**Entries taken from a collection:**

---------------

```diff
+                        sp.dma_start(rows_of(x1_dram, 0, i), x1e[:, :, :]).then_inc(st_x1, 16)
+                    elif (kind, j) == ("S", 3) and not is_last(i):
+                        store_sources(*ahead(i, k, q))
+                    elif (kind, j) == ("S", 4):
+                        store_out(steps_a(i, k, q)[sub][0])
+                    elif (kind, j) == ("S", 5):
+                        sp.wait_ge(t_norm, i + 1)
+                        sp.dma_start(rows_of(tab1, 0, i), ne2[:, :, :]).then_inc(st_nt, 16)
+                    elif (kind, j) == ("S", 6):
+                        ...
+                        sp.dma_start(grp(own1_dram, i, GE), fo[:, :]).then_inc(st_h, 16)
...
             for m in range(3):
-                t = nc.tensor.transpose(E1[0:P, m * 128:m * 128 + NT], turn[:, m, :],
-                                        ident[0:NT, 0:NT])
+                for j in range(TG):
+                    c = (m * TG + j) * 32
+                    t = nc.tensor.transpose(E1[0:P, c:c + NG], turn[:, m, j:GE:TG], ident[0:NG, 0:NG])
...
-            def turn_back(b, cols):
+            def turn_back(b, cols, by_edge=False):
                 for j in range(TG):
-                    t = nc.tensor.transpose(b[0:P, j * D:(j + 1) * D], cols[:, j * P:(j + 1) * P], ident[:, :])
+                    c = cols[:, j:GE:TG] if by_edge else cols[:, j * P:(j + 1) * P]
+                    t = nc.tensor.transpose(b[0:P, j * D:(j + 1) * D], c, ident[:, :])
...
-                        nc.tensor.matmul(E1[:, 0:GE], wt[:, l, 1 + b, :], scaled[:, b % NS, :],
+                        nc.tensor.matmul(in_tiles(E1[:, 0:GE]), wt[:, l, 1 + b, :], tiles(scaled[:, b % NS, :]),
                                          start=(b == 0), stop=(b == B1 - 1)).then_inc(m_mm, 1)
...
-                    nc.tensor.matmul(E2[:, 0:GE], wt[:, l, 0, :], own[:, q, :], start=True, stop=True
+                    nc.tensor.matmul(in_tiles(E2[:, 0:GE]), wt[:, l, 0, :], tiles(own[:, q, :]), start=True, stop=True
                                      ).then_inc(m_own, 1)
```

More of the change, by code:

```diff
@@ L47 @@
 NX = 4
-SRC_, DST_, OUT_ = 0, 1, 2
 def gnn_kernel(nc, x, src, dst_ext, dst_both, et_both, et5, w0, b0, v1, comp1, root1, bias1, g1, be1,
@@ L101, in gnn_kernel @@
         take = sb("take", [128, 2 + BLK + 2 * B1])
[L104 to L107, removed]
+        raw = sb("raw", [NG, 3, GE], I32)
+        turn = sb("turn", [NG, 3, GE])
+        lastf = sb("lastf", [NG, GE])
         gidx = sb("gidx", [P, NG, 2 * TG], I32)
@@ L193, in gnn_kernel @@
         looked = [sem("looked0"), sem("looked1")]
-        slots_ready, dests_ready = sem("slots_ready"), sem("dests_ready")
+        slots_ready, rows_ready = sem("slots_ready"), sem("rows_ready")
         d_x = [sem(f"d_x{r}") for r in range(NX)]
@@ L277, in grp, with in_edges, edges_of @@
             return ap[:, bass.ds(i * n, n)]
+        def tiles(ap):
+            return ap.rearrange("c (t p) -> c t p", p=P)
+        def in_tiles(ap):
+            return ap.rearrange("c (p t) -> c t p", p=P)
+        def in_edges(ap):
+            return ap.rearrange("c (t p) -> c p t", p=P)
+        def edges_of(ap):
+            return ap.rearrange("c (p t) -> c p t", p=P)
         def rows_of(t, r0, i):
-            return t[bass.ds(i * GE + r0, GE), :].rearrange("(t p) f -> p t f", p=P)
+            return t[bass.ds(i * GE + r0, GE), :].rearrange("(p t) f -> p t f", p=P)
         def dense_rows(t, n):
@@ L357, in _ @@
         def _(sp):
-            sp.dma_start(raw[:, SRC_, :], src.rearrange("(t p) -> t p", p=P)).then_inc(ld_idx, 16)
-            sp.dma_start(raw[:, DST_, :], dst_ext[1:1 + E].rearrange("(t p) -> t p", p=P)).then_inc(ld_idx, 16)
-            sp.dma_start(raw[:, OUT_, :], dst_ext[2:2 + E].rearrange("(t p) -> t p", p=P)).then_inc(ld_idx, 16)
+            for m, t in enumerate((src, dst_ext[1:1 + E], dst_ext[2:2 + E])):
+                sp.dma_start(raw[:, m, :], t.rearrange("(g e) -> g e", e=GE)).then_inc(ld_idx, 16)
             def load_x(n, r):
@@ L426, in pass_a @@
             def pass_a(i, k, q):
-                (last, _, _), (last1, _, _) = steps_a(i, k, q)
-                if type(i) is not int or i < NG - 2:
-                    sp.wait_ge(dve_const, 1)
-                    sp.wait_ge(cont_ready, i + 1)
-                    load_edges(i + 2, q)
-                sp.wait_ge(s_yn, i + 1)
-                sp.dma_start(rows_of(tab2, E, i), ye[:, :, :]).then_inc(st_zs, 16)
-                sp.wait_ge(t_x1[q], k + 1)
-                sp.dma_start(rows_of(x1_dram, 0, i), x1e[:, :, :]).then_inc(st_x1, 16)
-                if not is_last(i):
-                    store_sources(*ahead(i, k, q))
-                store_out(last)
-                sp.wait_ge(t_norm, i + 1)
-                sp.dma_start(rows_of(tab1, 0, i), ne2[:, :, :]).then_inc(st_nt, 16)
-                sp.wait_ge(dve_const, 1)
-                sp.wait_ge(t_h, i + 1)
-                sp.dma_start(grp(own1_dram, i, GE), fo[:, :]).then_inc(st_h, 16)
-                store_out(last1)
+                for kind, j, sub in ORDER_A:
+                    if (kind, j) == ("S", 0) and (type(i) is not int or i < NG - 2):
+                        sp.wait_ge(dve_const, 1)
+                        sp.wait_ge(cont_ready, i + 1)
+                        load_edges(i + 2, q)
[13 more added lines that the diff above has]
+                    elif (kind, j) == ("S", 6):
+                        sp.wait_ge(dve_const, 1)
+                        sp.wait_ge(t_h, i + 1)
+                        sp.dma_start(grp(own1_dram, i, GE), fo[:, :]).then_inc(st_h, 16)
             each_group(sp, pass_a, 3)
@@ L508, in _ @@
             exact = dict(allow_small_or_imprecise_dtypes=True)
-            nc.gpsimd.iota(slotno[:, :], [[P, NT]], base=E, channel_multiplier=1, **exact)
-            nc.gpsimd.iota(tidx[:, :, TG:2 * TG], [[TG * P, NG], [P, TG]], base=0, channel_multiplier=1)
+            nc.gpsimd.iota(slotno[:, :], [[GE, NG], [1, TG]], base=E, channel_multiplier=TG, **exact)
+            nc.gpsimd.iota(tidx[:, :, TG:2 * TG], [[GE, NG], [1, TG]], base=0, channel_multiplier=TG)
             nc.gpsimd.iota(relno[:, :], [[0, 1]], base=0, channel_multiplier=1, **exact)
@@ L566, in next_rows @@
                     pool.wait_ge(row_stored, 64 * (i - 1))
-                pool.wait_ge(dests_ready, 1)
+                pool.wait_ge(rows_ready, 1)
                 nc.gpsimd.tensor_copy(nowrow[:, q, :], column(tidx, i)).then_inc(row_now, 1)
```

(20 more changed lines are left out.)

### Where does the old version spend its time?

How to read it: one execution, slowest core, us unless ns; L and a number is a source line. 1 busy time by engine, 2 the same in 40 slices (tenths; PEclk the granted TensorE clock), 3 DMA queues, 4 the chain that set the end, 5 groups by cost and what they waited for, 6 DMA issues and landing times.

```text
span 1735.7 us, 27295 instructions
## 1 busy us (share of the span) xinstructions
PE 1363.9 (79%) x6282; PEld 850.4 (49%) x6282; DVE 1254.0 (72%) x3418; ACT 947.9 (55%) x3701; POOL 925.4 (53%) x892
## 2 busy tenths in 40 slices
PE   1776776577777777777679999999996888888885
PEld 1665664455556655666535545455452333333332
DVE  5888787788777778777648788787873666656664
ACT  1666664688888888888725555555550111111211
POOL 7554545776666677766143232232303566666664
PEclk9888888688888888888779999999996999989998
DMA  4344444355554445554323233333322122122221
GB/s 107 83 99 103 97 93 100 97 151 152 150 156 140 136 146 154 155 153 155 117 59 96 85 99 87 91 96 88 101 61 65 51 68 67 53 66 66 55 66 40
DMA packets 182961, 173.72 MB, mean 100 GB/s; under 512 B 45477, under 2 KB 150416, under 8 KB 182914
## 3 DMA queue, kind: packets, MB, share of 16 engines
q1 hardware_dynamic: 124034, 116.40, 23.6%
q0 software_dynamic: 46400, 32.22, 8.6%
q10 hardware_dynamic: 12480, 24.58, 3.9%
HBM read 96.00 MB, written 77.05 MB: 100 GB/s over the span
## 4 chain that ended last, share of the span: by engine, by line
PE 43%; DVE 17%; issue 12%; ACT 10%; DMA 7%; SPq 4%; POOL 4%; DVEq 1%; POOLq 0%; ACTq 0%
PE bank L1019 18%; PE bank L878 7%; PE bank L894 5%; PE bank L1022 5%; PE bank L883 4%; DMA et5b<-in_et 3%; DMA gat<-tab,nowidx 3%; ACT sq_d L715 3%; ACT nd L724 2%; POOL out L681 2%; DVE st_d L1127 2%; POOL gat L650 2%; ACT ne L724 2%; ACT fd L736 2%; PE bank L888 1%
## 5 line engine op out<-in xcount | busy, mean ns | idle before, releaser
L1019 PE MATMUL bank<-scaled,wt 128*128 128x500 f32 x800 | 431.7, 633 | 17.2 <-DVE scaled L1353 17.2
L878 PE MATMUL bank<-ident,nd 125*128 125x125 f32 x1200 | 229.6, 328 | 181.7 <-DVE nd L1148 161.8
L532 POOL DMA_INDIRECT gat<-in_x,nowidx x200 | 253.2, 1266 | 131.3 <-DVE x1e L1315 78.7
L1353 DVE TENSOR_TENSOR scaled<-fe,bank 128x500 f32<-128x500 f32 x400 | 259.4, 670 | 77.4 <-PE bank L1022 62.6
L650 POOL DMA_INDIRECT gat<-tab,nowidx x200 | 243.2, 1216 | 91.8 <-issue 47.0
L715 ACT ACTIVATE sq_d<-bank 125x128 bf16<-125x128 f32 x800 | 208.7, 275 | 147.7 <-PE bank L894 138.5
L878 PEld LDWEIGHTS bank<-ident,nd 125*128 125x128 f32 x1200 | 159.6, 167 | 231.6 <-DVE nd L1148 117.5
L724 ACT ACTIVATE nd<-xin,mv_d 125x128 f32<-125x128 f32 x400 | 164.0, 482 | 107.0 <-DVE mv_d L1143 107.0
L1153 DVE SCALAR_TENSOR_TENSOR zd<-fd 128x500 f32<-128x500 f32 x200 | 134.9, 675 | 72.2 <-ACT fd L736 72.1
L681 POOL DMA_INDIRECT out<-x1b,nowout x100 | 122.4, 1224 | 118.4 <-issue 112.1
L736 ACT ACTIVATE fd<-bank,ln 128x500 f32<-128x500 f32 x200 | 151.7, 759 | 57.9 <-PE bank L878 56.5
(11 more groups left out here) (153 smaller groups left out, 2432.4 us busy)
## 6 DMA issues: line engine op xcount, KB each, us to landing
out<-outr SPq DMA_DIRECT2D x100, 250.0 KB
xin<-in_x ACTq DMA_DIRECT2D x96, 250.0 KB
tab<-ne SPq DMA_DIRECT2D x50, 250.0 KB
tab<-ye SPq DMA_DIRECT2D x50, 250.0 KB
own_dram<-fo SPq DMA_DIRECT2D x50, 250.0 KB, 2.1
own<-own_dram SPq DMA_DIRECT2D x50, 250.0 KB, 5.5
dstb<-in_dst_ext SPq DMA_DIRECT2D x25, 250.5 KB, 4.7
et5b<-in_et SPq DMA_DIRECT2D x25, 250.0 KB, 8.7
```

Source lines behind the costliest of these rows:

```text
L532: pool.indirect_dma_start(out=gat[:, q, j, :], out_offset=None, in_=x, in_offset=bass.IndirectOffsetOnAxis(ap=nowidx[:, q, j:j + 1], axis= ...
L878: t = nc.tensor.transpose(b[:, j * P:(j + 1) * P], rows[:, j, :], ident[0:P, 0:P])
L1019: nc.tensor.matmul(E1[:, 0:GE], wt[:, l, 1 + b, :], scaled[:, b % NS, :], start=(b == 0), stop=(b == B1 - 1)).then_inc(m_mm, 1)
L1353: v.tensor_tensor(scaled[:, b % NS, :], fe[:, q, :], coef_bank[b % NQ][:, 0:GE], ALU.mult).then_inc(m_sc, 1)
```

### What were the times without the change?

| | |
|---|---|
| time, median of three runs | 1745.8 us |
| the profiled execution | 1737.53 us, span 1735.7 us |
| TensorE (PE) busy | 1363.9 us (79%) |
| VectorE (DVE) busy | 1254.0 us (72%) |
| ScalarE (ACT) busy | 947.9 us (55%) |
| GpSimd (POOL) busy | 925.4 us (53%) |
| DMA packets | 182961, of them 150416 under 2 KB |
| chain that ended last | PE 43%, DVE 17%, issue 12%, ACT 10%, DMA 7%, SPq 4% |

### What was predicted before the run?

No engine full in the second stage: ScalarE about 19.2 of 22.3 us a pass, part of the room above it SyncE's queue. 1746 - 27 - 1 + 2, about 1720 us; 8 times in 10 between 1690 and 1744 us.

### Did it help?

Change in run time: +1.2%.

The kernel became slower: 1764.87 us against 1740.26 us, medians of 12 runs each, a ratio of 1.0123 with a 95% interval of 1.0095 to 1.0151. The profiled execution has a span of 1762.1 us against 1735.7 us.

---------------

**Task:** Search the entries for the word "rearrange". Copy every line where it occurs.

**Answer space:**
+            return ap.rearrange("c (t p) -> c t p", p=P)
+            return ap.rearrange("c (p t) -> c t p", p=P)
+            return ap.rearrange("c (t p) -> c p t", p=P)
+            return ap.rearrange("c (p t) -> c p t", p=P)
-            return t[bass.ds(i * GE + r0, GE), :].rearrange("(t p) f -> p t f", p=P)
+            return t[bass.ds(i * GE + r0, GE), :].rearrange("(p t) f -> p t f", p=P)
-            sp.dma_start(raw[:, SRC_, :], src.rearrange("(t p) -> t p", p=P)).then_inc(ld_idx, 16)
-            sp.dma_start(raw[:, DST_, :], dst_ext[1:1 + E].rearrange("(t p) -> t p", p=P)).then_inc(ld_idx, 16)
-            sp.dma_start(raw[:, OUT_, :], dst_ext[2:2 + E].rearrange("(t p) -> t p", p=P)).then_inc(ld_idx, 16)
+                sp.dma_start(raw[:, m, :], t.rearrange("(g e) -> g e", e=GE)).then_inc(ld_idx, 16)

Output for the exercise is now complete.